_SOURCE RECORDS_

--- START ---

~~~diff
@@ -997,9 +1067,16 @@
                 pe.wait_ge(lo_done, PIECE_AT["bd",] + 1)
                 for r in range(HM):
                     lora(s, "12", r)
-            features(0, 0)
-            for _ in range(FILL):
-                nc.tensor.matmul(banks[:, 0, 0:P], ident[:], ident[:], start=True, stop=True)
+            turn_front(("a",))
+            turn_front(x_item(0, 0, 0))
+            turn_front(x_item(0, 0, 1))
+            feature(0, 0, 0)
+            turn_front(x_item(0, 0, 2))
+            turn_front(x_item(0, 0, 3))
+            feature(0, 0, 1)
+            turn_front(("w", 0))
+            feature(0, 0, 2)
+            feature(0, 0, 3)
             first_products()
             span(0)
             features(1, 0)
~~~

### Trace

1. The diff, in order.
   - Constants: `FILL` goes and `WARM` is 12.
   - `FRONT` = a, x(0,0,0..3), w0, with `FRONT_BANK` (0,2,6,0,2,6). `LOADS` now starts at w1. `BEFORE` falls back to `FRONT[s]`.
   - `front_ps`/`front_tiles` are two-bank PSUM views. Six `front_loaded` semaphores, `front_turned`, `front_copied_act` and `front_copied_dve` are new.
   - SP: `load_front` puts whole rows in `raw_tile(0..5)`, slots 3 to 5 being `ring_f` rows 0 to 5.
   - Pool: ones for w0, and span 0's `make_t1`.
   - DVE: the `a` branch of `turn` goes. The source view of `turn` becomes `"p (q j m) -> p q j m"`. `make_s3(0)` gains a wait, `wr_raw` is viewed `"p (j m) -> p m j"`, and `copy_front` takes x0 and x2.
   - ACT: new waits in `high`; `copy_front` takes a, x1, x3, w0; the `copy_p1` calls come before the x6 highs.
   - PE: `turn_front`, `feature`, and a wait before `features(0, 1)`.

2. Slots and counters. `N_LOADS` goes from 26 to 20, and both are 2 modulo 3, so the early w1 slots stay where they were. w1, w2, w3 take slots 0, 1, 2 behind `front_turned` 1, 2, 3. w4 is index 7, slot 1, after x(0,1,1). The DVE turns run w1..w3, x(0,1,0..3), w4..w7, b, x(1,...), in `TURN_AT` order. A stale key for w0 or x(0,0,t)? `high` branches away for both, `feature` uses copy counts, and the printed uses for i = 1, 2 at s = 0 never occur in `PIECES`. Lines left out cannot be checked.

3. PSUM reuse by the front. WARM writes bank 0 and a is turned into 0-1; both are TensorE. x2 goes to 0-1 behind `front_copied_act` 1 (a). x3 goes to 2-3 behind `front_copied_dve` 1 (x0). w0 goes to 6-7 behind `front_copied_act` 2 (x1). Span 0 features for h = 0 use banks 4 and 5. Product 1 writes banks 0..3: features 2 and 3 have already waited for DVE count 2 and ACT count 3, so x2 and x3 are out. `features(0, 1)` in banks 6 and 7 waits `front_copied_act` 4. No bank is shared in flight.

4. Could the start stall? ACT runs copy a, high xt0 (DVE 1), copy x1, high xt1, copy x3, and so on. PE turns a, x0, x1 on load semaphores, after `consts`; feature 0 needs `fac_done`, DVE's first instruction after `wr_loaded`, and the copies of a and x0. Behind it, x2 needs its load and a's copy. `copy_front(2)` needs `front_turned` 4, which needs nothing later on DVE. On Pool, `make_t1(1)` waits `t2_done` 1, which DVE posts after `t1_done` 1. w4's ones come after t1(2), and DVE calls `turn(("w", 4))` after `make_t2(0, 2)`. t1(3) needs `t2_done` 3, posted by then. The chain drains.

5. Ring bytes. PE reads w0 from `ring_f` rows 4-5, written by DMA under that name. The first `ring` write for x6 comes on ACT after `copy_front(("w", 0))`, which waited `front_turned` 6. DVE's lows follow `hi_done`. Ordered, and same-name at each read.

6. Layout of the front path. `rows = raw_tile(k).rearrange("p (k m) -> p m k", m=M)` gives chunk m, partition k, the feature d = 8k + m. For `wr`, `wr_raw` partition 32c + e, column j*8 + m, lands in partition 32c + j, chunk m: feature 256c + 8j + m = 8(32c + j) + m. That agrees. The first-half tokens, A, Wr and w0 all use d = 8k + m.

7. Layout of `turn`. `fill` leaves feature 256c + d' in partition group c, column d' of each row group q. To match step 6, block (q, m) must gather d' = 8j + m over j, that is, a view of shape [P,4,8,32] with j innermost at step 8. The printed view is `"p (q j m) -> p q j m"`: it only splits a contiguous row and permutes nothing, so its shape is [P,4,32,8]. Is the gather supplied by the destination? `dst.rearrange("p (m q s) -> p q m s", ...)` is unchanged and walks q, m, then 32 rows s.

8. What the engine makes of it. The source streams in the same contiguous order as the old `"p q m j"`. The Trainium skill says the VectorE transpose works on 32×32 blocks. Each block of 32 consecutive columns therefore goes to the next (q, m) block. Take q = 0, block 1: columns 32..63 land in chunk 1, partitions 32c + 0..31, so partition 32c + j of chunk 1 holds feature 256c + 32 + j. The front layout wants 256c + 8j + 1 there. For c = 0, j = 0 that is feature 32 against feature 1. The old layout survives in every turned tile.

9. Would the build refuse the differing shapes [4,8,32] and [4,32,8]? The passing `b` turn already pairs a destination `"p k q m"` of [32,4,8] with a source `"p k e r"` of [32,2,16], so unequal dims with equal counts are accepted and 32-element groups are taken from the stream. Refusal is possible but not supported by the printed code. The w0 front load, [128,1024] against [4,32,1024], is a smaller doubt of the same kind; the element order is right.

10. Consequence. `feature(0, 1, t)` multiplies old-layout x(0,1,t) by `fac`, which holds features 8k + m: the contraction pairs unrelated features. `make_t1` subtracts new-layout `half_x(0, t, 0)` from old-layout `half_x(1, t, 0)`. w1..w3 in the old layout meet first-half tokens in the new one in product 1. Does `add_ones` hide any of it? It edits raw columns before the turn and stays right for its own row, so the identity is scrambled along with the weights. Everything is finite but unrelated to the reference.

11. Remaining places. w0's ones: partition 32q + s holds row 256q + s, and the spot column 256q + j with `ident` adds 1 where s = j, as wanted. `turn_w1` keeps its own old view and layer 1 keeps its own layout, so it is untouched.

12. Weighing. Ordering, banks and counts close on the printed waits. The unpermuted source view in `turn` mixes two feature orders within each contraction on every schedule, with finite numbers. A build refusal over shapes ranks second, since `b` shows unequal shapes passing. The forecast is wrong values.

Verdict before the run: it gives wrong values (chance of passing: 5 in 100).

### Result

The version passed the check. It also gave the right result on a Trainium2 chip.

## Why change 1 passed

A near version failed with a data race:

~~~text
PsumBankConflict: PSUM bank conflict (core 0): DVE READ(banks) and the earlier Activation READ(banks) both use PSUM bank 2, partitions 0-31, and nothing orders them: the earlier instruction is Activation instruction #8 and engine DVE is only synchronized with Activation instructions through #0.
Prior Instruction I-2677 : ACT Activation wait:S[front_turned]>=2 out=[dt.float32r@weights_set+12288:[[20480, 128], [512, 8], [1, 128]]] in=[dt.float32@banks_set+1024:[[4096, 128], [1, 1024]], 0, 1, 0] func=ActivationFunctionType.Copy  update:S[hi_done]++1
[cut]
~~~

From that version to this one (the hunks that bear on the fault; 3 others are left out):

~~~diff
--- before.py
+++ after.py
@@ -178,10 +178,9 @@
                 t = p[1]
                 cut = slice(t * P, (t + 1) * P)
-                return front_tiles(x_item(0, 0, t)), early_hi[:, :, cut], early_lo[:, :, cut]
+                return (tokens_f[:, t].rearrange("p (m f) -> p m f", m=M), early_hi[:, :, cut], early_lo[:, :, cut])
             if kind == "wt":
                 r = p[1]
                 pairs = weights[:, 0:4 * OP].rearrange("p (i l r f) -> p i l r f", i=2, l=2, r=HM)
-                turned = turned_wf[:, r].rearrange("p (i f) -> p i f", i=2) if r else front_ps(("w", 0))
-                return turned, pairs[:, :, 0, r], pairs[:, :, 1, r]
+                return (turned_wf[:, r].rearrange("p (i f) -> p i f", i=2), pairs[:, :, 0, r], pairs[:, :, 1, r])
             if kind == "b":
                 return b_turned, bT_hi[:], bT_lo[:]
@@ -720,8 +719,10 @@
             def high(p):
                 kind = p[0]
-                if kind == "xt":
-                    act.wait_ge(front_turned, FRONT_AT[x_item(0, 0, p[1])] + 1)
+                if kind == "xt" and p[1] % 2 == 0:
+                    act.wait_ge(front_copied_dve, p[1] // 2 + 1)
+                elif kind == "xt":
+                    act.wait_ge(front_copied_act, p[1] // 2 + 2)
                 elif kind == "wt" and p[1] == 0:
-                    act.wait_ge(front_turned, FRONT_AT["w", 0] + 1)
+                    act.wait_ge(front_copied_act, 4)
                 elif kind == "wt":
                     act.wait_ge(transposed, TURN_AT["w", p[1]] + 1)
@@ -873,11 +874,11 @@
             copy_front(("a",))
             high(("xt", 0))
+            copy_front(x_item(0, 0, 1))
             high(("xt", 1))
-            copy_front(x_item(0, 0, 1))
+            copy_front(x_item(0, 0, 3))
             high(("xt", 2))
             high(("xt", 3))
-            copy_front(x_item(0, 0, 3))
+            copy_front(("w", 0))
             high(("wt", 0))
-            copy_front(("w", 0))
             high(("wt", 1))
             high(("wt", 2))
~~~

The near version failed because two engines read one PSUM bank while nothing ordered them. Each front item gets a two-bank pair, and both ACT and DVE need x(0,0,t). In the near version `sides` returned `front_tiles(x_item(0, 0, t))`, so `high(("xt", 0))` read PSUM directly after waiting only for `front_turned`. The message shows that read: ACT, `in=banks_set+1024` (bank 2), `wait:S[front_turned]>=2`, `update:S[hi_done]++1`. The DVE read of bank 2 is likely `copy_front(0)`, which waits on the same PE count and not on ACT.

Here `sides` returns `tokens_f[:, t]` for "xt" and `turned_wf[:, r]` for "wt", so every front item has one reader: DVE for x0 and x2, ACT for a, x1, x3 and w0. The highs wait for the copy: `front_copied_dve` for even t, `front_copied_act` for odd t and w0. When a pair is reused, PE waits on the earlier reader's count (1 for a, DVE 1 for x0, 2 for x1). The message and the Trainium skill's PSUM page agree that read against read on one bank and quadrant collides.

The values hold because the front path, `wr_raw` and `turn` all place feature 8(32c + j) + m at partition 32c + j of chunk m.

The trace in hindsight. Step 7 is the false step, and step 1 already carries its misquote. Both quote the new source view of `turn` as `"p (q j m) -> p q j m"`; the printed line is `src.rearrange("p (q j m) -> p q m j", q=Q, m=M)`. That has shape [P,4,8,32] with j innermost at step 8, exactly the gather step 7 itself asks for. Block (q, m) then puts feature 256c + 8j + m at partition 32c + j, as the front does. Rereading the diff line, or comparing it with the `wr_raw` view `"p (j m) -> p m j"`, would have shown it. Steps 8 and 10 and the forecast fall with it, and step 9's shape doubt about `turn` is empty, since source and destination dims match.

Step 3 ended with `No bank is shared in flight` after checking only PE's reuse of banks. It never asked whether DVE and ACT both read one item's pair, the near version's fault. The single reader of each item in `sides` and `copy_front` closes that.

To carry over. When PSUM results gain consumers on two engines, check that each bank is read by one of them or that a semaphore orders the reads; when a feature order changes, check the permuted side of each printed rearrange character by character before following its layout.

--- END ---

_TASK_
Review the material and copy each line in which the word "takes" appears.

_EXERCISE SOLUTION_
   - DVE: the `a` branch of `turn` goes. The source view of `turn` becomes `"p (q j m) -> p q j m"`. `make_s3(0)` gains a wait, `wr_raw` is viewed `"p (j m) -> p m j"`, and `copy_front` takes x0 and x2.
   - ACT: new waits in `high`; `copy_front` takes a, x1, x3, w0; the `copy_p1` calls come before the x6 highs.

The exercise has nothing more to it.